Problem requirements —
Could you set down exactly the lines of the data below, starting at the one that holds "shift by 16." and ending at the one that holds "and scatter. Columns", both included, and only those?

Records supplied —
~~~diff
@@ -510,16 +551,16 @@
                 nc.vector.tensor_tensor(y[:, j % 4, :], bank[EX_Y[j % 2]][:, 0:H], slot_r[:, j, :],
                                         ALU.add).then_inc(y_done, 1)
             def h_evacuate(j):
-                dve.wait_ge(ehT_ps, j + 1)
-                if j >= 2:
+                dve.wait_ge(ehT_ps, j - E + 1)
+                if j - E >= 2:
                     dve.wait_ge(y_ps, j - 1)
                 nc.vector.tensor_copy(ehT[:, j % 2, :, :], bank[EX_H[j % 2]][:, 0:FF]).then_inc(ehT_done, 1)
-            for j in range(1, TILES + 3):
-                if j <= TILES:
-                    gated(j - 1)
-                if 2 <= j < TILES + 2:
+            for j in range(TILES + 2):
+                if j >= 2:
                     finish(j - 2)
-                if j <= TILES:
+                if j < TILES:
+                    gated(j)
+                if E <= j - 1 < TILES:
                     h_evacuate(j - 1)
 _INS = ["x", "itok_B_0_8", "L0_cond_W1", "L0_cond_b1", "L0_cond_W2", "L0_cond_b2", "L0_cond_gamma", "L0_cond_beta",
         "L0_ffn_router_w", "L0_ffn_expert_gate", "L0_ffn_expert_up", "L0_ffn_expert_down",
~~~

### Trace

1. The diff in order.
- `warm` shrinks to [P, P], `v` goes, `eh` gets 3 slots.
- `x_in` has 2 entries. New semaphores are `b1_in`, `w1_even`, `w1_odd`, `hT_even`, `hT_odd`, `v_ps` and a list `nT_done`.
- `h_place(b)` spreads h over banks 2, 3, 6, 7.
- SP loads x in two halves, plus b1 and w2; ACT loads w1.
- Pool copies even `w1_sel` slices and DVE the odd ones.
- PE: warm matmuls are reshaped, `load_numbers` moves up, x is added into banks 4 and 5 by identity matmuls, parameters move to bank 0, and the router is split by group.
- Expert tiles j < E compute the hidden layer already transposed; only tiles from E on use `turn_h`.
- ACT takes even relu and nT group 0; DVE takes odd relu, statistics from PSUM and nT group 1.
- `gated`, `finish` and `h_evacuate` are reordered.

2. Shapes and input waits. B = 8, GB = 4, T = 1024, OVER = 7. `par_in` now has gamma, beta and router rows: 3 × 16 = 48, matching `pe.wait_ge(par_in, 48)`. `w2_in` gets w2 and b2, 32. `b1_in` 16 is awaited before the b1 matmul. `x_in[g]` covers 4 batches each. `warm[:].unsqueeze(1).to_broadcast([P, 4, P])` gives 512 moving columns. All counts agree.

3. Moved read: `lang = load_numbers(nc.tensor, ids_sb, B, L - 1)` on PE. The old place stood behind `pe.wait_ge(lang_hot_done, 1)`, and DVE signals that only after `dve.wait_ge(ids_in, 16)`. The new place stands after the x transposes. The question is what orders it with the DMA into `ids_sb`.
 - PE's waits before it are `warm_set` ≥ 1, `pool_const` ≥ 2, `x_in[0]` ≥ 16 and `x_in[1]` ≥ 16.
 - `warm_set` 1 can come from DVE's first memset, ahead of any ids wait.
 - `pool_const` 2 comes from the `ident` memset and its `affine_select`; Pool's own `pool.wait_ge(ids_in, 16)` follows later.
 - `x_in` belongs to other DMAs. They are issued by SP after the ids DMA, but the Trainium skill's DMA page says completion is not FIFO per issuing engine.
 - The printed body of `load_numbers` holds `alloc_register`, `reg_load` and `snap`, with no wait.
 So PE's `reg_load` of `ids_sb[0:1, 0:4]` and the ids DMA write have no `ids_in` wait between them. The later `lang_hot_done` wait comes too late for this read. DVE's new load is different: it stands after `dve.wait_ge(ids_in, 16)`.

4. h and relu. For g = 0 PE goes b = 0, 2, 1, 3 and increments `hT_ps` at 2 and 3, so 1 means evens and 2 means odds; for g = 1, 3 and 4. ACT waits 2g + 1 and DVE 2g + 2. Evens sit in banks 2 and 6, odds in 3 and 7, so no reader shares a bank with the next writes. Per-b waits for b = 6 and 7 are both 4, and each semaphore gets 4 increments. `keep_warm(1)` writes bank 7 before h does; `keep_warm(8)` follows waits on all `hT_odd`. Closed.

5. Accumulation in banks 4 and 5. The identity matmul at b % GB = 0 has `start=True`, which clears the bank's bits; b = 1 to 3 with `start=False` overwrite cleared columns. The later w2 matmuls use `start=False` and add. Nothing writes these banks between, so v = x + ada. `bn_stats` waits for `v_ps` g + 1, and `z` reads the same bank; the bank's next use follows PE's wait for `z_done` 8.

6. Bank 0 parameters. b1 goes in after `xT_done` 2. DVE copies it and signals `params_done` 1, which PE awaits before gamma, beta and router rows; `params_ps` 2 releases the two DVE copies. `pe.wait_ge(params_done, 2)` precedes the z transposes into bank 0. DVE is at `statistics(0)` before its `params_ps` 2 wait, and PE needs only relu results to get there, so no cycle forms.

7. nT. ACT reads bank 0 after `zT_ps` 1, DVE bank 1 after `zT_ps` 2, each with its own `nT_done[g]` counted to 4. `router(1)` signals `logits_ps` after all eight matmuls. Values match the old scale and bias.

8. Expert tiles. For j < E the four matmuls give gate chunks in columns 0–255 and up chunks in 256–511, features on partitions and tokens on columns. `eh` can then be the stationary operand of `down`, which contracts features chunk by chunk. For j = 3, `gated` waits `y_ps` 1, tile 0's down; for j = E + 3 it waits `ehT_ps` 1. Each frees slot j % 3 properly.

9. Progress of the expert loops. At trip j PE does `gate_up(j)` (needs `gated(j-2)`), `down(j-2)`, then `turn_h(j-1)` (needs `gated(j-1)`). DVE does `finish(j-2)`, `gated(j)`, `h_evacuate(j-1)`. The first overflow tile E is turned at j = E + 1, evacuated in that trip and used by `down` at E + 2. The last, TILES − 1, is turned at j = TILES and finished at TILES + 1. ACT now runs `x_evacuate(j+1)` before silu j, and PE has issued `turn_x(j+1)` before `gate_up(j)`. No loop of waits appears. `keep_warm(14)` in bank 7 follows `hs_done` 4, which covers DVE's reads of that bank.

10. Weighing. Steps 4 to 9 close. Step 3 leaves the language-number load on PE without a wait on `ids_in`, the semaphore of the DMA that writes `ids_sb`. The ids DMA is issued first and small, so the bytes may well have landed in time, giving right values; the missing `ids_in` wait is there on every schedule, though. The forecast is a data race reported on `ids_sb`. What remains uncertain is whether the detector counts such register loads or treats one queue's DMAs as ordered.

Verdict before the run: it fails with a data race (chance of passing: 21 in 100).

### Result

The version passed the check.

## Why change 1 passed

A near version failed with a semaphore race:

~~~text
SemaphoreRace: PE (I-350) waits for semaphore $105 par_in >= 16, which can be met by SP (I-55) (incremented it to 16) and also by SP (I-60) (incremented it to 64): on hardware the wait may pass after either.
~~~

...

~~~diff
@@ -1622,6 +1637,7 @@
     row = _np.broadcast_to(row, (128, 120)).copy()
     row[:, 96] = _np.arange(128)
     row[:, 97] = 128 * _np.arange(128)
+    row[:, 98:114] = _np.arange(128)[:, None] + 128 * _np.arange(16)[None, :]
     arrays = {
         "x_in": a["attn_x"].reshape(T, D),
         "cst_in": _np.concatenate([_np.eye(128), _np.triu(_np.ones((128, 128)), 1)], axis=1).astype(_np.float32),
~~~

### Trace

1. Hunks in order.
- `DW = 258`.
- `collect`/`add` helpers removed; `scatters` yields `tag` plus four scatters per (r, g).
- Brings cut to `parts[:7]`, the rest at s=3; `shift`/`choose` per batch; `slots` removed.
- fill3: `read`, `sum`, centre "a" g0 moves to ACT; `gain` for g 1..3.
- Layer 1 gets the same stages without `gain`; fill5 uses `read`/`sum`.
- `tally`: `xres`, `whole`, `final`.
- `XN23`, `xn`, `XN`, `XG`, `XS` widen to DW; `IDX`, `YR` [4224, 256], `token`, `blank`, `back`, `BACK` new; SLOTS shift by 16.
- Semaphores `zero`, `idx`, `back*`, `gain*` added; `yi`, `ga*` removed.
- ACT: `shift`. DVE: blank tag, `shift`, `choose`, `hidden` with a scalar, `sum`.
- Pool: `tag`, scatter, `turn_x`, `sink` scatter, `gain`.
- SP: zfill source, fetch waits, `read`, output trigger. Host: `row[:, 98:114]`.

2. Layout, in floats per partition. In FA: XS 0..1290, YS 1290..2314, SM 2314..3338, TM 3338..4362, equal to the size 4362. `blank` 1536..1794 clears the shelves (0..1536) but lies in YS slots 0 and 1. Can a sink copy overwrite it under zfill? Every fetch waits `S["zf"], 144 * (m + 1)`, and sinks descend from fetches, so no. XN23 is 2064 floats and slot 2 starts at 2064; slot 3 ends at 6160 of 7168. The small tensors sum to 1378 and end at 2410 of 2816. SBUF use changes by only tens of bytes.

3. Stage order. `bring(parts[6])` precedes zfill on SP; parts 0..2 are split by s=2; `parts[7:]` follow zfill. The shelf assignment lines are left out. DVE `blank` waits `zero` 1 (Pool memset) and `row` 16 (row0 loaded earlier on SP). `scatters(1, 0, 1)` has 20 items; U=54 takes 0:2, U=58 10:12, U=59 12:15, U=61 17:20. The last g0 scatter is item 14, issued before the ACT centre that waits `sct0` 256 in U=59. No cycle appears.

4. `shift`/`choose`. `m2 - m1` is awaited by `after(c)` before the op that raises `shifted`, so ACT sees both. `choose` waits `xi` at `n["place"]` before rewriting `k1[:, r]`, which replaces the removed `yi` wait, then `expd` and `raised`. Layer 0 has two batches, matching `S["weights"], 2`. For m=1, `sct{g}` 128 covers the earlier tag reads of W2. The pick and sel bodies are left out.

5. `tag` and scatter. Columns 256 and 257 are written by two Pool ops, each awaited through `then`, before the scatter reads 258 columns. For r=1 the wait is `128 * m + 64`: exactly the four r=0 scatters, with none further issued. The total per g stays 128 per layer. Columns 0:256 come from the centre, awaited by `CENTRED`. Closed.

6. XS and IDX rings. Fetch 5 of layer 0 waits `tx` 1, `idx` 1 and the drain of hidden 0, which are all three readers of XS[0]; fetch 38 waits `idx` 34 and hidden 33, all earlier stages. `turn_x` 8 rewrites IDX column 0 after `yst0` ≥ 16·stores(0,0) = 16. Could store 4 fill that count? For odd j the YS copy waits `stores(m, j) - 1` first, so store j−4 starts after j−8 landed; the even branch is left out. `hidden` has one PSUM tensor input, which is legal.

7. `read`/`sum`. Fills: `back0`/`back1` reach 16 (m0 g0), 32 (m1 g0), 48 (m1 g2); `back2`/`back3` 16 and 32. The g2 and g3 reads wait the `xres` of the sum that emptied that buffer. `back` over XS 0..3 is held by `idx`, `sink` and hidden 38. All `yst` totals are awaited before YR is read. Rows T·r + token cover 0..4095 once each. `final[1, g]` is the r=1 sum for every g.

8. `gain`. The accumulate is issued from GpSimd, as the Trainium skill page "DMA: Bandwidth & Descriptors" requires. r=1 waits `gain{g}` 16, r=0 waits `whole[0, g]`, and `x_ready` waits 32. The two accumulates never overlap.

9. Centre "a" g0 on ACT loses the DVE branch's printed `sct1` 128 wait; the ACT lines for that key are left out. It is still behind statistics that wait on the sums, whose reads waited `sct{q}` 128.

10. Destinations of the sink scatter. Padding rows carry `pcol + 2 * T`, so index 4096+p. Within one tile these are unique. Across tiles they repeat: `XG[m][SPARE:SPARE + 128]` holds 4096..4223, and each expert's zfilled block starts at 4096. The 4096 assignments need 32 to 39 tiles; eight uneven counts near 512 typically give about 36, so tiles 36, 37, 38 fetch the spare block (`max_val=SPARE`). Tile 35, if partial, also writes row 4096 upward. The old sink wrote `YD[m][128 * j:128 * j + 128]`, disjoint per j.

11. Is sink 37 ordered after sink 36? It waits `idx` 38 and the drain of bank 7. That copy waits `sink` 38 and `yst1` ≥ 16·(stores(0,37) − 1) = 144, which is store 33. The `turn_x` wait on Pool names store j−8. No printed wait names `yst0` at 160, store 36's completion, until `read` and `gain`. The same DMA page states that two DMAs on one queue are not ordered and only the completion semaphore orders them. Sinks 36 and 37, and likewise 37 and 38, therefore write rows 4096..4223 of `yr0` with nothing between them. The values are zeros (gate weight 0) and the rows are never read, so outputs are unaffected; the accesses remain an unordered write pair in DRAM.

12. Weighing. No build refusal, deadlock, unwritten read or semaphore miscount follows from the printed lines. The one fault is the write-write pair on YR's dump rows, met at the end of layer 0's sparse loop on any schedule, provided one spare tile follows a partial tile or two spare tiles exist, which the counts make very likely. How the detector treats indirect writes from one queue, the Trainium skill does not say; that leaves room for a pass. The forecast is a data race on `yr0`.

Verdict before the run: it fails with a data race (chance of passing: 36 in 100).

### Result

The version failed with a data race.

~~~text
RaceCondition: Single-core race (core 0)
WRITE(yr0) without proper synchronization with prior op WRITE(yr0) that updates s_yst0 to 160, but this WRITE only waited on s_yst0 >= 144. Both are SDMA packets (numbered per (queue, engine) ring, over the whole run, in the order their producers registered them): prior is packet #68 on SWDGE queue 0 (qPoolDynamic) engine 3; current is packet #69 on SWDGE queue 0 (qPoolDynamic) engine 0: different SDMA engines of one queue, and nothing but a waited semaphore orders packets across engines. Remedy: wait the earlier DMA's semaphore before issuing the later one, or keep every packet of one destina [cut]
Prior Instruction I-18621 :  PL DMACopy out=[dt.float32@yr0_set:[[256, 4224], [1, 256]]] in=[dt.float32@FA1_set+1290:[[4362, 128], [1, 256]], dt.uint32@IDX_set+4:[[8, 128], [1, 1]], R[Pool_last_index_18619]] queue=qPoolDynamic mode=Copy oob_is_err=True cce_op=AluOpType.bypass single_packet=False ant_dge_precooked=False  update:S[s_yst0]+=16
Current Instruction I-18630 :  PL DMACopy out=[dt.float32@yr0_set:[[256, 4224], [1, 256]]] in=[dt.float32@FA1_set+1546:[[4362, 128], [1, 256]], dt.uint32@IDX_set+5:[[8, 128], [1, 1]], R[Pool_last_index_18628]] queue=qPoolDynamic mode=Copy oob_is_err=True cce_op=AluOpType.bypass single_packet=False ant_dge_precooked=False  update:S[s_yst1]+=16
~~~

Your response —
- `XN23`, `xn`, `XN`, `XG`, `XS` widen to DW; `IDX`, `YR` [4224, 256], `token`, `blank`, `back`, `BACK` new; SLOTS shift by 16.
- Semaphores `zero`, `idx`, `back*`, `gain*` added; `yi`, `ga*` removed.
- ACT: `shift`. DVE: blank tag, `shift`, `choose`, `hidden` with a scalar, `sum`.
- Pool: `tag`, scatter, `turn_x`, `sink` scatter, `gain`.
- SP: zfill source, fetch waits, `read`, output trigger. Host: `row[:, 98:114]`.

2. Layout, in floats per partition. In FA: XS 0..1290, YS 1290..2314, SM 2314..3338, TM 3338..4362, equal to the size 4362. `blank` 1536..1794 clears the shelves (0..1536) but lies in YS slots 0 and 1. Can a sink copy overwrite it under zfill? Every fetch waits `S["zf"], 144 * (m + 1)`, and sinks descend from fetches, so no. XN23 is 2064 floats and slot 2 starts at 2064; slot 3 ends at 6160 of 7168. The small tensors sum to 1378 and end at 2410 of 2816. SBUF use changes by only tens of bytes.

3. Stage order. `bring(parts[6])` precedes zfill on SP; parts 0..2 are split by s=2; `parts[7:]` follow zfill. The shelf assignment lines are left out. DVE `blank` waits `zero` 1 (Pool memset) and `row` 16 (row0 loaded earlier on SP). `scatters(1, 0, 1)` has 20 items; U=54 takes 0:2, U=58 10:12, U=59 12:15, U=61 17:20. The last g0 scatter is item 14, issued before the ACT centre that waits `sct0` 256 in U=59. No cycle appears.

4. `shift`/`choose`. `m2 - m1` is awaited by `after(c)` before the op that raises `shifted`, so ACT sees both. `choose` waits `xi` at `n["place"]` before rewriting `k1[:, r]`, which replaces the removed `yi` wait, then `expd` and `raised`. Layer 0 has two batches, matching `S["weights"], 2`. For m=1, `sct{g}` 128 covers the earlier tag reads of W2. The pick and sel bodies are left out.

5. `tag` and scatter. Columns 256 and 257 are written by two Pool ops, each awaited through `then`, before the scatter reads 258 columns. For r=1 the wait is `128 * m + 64`: exactly the four r=0 scatters, with none further issued. The total per g stays 128 per layer. Columns 0:256 come from the centre, awaited by `CENTRED`. Closed.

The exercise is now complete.